Пятница наступила скоро. Четыре часа в вагоне обычно тянутся долго, но на этот раз простуженная, затемпературившая Оленька провалилась в тяжёлый и горячий сон, едва прислонив голову к холодному вагонному окну. Во сне было лето и мама, и отец были живы. Чинно сидели за столом. Неожиданно молодые и красивые. Отец поверх праздничной скатерти держал маму за руку, чего он при жизни никогда не делал, а мама сердито качала головой:
— И чего ты, доню, больная приехала в такую дорогу? Отлежалась бы.
— Так Дончика кормить некому. Я соседку попросила, только мне кажется, она его не кормит, — вздохнула Оленька.
— А ты, детка, не переживай, мы теперь Дончика сами кормить будем.
Вагон качнулся и Оля проснулась. Горько сжалось от предчувствия сердце. Два десятка метров от вокзала до дома показались Оле долгими, ноги сделались ватными, идти не хотели.
— Олюша! — громко позвала соседка, — Дончика твоего отстрелили. Он на дорогу вышел, а тут — живодёры. Я тебе звонила, чтоб ты попусту не ехала, только ты трубку не брала.
— Где он?
— Тиить, — протянула соседка, — так они ж, эти стрелялы, за собой убирают. Им, небось, за каждого такого поголовно платят.
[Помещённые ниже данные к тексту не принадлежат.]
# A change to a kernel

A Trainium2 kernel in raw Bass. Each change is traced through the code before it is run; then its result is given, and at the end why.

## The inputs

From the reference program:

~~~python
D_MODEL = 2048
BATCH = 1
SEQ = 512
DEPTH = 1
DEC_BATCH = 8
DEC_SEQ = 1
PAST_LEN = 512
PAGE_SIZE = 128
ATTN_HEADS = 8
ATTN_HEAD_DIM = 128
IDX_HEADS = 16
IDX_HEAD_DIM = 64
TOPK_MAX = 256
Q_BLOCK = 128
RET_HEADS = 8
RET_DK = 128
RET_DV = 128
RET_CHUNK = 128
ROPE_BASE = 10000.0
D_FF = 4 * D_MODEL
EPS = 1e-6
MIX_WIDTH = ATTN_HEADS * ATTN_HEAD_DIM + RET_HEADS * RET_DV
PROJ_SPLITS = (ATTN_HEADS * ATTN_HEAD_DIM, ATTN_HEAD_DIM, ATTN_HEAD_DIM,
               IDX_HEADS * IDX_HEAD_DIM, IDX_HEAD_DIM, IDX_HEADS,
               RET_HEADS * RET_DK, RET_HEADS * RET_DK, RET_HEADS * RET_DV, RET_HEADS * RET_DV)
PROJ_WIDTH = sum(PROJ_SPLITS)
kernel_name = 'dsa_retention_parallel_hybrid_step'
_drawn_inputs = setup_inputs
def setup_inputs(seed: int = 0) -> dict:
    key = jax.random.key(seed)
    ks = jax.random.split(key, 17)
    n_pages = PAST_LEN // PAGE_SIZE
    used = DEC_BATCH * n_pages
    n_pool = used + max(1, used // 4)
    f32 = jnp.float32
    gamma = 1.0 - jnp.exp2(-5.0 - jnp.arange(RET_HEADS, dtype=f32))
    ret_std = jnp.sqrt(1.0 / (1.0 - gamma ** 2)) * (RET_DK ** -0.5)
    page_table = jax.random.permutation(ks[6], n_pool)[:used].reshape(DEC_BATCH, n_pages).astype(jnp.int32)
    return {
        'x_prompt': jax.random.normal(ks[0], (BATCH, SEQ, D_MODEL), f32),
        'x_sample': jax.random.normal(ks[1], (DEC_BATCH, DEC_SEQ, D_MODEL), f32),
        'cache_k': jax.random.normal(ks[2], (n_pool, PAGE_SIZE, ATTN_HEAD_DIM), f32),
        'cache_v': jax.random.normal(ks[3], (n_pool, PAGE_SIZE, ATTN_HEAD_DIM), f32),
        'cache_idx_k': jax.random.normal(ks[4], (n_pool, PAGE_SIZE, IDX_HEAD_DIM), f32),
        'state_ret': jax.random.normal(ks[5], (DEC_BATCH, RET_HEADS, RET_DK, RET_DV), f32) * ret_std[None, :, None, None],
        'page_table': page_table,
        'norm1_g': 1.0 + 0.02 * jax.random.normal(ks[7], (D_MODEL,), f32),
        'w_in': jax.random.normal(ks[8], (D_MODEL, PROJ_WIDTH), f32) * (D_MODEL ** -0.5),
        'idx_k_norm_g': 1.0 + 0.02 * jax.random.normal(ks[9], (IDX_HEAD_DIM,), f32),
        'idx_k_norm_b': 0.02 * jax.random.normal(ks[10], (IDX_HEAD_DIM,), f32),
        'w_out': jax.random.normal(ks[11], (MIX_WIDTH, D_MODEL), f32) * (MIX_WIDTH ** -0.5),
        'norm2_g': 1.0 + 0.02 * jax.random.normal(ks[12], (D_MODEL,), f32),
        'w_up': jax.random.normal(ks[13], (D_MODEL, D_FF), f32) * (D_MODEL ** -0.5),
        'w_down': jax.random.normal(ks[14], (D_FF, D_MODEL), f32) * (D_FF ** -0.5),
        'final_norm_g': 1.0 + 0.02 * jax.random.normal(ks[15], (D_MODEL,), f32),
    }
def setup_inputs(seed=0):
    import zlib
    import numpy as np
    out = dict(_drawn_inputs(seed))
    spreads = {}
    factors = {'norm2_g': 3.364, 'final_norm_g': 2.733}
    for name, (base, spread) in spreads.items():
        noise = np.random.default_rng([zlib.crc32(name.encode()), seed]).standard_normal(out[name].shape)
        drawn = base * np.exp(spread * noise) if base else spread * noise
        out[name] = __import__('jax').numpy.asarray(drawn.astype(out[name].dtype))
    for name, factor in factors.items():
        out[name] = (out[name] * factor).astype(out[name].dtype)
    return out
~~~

Оля в дом не пошла, только постояла немножко у будки, всё пыталась заставить себя позвать Дончика — не смогла. Развернулась — к вокзалу. Тут поезд на город последний подошёл. Села и впала в забытьё. В забытье том всё шла она длинными тёмными коридорами, пока не наткнулась на деревянную дверь, такую как у них в старом доме. Повернула ручку. Светло, а по потолку солнечные зайчики бегают, за столом отец с матерью, как сидели, так и сидят. Дверь в сени открыта, и тепло оттуда идёт — как магнитом Оленьку к себе тянет. Подошла поближе, глядь, на пороге человек сидит и Дончика кормит. Зовёт его ласково и — с руки. Дончик-то выправился, гладкий стал, шерсть на нём шелковистая и глаза живые. Хвостом виляет. Вот же, она боялась, что Дончик с голода подохнет, а тут хороший человек нашёлся, кормит его и лечит. Она даже задохнулась от благодарности и человека того за плечо тронула, чтоб спасибо ему сказать. Он лицо своё к ней повернул, улыбается, а в глазах такая ласка и любовь такая, что ни в родителях своих, ни в каком родном и незнакомом человеке до этого Оленька не видела. И не знала, что такая любовь есть.
— Приехала поздно. Иду. Ночь, дождь даже со снегом, а мне тепло. Иду и плачу от радости за своего Дончика. Хорошо ему там — ни больно, ни холодно и сам Ангел мой из рук его кормит.